According to the present invention, since the spring force of the leaf spring including the ratchet mechanism is utilized, there is an advantage that a large amount of displacement can be obtained with a relatively simple structure.

[Brief description of drawings]

FIG. 1 is a perspective view showing a first embodiment of the present invention.

FIG. 2 is an explanatory diagram for explaining the operation of FIG.

FIG. 3 is a perspective view showing a second embodiment of the present invention.

4 is an assembly configuration diagram of FIG. 3. FIG.

5 is an explanatory diagram for explaining the operation of FIG. 3. FIG.

FIG. 6 is a perspective view showing a third embodiment of the present invention.

FIG. 7 is a side view showing the driving member of FIG.

8 is an explanatory diagram for explaining the operation of FIG. 6. FIG.

FIG. 9 is an explanatory diagram for explaining an example of the manufacturing method of FIG. 6.

FIG. 10 is a perspective view showing a fourth embodiment of the present invention.

FIG. 11 is an assembly configuration diagram of FIG. 10;

12 is a cross-sectional view of FIG.

FIG. 13 is a schematic diagram showing a conventional example.

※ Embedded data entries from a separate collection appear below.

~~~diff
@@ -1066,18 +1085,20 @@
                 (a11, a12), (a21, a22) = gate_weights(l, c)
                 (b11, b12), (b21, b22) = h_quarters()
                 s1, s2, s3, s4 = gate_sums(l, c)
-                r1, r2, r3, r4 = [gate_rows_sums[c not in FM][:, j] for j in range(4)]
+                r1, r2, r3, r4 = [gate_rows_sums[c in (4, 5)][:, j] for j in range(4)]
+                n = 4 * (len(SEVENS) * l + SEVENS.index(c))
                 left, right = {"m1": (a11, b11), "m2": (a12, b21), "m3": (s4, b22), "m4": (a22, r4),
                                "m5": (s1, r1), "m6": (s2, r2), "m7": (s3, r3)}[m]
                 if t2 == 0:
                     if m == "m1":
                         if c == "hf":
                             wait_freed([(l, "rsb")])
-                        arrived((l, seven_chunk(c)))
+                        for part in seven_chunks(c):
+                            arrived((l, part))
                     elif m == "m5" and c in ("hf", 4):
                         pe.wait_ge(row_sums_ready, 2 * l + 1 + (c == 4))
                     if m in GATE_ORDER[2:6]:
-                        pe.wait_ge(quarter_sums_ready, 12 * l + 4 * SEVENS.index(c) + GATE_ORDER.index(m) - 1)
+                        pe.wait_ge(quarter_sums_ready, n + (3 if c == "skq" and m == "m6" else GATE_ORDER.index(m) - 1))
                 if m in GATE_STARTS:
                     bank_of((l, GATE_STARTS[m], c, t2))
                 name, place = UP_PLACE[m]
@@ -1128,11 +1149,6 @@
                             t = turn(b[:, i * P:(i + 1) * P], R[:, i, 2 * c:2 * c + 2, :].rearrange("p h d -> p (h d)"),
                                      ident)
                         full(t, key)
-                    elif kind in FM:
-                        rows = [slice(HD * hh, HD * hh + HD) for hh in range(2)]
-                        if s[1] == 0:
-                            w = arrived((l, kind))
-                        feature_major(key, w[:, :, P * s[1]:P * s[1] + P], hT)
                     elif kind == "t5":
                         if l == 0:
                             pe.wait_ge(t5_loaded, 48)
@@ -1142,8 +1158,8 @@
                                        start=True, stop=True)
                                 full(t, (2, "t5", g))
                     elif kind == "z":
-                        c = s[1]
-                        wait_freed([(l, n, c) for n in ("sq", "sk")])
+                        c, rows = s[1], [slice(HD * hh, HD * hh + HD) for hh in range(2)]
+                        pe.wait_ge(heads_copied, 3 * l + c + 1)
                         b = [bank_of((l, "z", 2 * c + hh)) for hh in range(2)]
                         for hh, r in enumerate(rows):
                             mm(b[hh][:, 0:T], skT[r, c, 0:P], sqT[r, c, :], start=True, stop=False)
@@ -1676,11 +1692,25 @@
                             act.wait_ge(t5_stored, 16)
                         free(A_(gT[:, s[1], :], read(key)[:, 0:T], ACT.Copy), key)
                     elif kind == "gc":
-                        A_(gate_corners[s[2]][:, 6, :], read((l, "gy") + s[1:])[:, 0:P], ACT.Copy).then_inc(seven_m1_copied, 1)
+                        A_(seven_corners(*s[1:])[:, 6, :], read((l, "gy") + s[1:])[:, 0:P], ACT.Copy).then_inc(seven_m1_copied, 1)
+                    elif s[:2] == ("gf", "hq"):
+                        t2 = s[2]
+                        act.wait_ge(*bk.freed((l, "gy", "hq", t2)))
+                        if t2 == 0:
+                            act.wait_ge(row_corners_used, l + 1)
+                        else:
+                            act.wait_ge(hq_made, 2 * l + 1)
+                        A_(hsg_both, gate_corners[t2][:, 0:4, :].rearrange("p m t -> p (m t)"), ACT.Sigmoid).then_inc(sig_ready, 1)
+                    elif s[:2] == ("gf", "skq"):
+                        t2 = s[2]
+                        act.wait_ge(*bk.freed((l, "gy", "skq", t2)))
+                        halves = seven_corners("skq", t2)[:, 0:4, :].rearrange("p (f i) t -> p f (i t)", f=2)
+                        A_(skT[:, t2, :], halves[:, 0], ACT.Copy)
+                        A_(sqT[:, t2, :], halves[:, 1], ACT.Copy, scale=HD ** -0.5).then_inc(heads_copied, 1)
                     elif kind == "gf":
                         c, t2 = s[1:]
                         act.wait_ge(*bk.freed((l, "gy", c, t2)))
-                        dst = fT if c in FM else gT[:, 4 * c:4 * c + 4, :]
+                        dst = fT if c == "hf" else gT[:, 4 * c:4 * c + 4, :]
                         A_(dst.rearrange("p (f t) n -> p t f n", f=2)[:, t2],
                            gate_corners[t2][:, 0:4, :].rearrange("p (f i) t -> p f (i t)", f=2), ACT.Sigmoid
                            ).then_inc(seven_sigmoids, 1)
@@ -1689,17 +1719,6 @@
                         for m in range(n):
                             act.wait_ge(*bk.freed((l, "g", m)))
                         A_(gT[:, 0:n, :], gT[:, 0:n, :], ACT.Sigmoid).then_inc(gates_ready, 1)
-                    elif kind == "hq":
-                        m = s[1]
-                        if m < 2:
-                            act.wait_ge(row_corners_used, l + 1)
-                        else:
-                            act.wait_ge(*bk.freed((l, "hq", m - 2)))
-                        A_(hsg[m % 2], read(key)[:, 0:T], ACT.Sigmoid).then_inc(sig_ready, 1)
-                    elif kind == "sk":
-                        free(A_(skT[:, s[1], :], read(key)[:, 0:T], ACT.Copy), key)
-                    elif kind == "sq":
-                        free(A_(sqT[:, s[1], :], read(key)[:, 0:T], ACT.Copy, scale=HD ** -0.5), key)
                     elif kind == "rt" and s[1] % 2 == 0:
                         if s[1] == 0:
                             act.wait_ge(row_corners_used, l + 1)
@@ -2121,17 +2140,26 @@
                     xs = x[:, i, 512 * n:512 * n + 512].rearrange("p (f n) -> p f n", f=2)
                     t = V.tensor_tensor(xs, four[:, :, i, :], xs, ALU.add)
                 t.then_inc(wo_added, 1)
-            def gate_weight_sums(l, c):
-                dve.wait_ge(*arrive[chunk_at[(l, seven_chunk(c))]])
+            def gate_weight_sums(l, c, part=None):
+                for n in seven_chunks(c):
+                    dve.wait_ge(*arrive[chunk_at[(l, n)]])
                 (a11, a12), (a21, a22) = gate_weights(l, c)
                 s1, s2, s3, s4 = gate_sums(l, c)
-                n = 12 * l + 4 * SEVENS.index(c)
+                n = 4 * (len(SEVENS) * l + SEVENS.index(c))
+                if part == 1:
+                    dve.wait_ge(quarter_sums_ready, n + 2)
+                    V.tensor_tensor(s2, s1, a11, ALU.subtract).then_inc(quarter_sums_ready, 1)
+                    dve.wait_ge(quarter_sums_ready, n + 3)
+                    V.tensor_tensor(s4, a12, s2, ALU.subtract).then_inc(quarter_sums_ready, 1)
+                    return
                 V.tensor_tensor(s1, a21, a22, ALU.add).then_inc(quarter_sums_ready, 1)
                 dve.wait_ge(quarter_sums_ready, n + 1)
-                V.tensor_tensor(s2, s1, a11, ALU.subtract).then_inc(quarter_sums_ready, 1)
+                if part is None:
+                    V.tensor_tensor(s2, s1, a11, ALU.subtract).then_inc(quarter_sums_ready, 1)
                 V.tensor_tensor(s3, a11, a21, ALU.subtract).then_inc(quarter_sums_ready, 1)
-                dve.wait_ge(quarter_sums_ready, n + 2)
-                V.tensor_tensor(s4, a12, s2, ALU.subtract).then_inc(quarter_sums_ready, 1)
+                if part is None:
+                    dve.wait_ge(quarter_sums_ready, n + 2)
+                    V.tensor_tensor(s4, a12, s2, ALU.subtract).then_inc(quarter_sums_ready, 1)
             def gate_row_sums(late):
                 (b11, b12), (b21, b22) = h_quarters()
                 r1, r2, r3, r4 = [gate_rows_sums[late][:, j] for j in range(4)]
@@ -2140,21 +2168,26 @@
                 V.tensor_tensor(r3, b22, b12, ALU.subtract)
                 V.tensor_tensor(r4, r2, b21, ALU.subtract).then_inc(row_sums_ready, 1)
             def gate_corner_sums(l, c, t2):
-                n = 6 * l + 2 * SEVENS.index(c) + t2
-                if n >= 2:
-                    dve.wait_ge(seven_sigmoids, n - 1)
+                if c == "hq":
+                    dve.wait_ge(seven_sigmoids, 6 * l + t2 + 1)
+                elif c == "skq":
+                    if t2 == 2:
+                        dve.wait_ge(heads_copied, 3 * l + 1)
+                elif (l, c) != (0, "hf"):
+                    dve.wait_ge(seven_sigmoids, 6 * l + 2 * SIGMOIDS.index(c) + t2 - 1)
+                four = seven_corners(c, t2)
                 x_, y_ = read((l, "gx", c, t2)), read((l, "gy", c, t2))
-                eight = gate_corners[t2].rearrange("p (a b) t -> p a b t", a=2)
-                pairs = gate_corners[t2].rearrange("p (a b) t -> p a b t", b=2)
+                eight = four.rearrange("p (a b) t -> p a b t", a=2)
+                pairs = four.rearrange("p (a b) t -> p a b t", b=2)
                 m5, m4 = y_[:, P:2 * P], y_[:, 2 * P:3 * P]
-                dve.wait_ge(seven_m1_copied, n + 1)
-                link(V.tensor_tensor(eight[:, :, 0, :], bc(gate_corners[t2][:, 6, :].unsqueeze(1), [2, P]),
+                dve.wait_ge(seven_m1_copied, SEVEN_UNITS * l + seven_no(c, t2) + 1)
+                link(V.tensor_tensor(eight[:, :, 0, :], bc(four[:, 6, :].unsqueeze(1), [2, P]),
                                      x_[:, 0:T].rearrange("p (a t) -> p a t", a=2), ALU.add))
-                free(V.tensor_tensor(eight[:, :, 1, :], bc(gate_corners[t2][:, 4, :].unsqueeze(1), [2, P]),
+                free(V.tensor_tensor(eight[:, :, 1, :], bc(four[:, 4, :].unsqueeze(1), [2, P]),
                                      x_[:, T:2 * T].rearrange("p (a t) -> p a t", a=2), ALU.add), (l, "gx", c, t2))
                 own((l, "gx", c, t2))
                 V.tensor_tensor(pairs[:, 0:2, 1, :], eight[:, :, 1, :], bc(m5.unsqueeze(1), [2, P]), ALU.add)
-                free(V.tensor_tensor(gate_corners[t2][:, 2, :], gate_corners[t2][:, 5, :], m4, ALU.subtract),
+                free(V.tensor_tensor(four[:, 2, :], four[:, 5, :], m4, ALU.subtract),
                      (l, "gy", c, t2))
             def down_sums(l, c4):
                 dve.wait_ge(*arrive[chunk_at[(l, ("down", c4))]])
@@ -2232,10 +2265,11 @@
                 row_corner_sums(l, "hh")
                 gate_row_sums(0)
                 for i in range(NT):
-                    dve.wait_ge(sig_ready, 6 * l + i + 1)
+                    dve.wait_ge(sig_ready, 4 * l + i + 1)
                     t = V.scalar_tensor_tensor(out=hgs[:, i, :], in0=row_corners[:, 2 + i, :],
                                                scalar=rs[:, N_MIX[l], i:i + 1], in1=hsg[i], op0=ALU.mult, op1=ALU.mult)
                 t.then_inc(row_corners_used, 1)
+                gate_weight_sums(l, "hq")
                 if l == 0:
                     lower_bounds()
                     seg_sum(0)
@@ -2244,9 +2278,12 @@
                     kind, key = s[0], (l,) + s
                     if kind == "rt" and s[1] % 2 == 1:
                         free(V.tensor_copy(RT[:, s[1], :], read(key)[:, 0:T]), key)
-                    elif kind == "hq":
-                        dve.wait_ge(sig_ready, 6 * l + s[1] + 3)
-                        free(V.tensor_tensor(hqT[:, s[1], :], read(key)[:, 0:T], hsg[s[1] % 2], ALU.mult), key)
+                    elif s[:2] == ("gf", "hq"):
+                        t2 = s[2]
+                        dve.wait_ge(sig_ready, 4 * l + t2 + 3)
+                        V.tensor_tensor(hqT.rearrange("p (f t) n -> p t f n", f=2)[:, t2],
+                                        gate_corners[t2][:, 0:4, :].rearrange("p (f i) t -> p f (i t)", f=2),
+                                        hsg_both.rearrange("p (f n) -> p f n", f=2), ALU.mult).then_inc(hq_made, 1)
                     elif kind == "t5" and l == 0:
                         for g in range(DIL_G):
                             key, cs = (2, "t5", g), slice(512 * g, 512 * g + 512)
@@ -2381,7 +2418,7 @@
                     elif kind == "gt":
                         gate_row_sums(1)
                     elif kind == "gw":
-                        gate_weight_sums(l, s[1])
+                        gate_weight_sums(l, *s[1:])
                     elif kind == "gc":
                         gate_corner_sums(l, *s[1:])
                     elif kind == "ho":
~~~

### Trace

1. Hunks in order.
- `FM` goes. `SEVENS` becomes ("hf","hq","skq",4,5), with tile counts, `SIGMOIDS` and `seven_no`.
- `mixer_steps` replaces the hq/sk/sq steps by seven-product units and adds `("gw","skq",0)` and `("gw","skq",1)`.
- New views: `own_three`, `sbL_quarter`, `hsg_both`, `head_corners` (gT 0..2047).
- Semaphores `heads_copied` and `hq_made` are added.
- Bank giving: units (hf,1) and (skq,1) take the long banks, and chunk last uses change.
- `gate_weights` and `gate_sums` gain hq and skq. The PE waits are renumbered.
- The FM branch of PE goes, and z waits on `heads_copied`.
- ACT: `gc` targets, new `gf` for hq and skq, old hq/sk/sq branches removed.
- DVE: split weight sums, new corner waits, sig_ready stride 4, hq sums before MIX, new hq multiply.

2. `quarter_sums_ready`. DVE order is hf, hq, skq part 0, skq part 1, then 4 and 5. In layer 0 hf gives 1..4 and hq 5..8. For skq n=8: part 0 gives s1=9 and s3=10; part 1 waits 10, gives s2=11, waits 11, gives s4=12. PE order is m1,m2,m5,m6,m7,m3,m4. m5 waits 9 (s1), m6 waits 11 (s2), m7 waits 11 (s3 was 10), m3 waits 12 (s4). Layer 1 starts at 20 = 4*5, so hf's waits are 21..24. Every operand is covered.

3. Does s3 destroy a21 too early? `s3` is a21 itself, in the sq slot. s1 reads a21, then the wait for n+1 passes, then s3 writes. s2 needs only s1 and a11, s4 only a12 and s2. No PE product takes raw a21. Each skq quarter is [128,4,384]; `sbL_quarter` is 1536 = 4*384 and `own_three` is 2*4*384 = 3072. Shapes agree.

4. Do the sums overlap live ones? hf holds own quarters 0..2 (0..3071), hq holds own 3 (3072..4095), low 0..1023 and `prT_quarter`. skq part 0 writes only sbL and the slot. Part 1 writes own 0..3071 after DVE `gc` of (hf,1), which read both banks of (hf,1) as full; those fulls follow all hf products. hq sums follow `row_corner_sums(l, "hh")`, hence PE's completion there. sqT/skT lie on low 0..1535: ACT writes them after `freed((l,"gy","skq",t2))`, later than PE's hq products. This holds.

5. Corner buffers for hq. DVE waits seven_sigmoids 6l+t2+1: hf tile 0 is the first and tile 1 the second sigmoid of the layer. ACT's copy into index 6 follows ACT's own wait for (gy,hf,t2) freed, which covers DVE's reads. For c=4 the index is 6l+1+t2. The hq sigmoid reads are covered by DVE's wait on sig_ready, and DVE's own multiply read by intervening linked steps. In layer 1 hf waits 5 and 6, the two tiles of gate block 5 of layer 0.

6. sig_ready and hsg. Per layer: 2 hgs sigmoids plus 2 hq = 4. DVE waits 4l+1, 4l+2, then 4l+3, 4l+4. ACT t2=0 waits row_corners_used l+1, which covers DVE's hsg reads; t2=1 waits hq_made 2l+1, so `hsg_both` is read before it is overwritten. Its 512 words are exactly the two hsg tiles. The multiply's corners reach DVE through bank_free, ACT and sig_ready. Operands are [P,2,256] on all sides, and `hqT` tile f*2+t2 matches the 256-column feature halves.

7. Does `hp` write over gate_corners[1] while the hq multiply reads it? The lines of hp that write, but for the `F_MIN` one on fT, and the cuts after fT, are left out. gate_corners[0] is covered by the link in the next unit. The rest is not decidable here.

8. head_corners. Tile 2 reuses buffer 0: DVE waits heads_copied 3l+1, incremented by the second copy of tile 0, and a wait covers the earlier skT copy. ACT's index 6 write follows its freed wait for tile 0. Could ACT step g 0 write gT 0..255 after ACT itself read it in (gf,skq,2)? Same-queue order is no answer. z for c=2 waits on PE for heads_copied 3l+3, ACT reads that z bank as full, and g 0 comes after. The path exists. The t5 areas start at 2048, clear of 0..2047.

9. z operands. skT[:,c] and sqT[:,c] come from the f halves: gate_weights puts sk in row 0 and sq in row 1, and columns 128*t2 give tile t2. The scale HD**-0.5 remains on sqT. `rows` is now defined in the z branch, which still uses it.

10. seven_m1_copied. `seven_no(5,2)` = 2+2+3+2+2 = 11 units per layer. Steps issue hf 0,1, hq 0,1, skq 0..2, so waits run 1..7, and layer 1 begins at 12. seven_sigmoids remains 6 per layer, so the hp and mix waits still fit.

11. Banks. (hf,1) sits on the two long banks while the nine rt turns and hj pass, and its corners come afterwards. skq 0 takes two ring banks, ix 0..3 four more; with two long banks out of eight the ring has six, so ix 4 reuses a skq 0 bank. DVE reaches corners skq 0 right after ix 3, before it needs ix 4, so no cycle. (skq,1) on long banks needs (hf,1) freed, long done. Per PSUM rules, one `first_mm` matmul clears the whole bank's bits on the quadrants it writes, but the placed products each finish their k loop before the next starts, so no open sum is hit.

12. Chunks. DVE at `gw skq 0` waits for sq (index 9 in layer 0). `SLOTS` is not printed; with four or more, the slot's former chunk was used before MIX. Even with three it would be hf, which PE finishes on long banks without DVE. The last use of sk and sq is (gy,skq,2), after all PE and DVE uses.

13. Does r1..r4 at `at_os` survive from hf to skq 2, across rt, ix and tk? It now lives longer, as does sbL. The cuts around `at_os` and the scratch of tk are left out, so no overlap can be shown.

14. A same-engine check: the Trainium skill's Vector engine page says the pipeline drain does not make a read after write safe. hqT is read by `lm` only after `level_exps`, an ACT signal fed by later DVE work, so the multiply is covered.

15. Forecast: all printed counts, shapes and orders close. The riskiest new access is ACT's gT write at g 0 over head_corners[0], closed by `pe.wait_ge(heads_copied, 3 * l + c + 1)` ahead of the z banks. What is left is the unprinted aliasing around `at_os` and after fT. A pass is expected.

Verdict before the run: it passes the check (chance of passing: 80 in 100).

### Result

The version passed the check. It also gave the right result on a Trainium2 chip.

FIG. 14 is a schematic diagram showing another conventional example.

[Explanation of symbols]

1, 11 ... Fixing member, 2A, 2B ... Supporting member, 31-3
9 ... Driving member, 4, 41, 42 ... Movable member, 5 ... Glass substrate, 6 ... Guide member, 7 ... Tooth, 8, 11D ... Leaf spring, 9
... Connecting wire, 11F, 11E, 14, 41A ... Insulator, 1
1A, 11B, 11C, 12, 13 ... Fixed electrode, 15 ...
Rotating body.

Claims (4)

[Claims] 1. A fixed member, a movable member having a plurality of teeth and coupled to the fixed member via a pair of support members, and a leaf spring engaging with the movable member, and displacing the leaf spring.
A pair of first and second driving members are arranged on the substrate, and the movable member is displaced in one direction by using electrostatic force between the first and second driving members and the movable member. Characteristic electrostatic actuator. 2. A pair of first driving members having a movable member and a plate spring for displacing the movable member in a first direction, and a pair of plates having a plate spring for displacing the movable member in a second direction. Second driving member is disposed on the fixed member, and the movable member is bidirectionally displaceable by utilizing the electrostatic force between each of the driving members and the movable member, and between the fixed member and the movable member. An electrostatic actuator characterized in that it is held at a fixed position by utilizing the electrostatic force of. 3. A movable member, at least one pair of first driving members having three fixed electrodes and leaf springs for displacing the movable member in a first direction, and three fixed electrodes and leaf springs. At least one pair of second driving members for displacing the movable member in the second direction are arranged on a substrate, and an electrostatic force between a fixed electrode electrically connected to the leaf spring and two other fixed electrodes. An electrostatic actuator characterized in that a movable member is bidirectionally displaceable by utilizing. 4. A disk-shaped rotary member and a plurality of drive members, each having a leaf spring and being concentric with the rotary member, are arranged on a pair of fixed electrodes bonded together via an insulator. Then, the rotating member is rotationally displaced by using the electrostatic force between all of the driving members and the upper fixed electrode, and the rotating member is held by using the electrostatic force between the pair of fixed electrodes. Characteristic electrostatic actuator.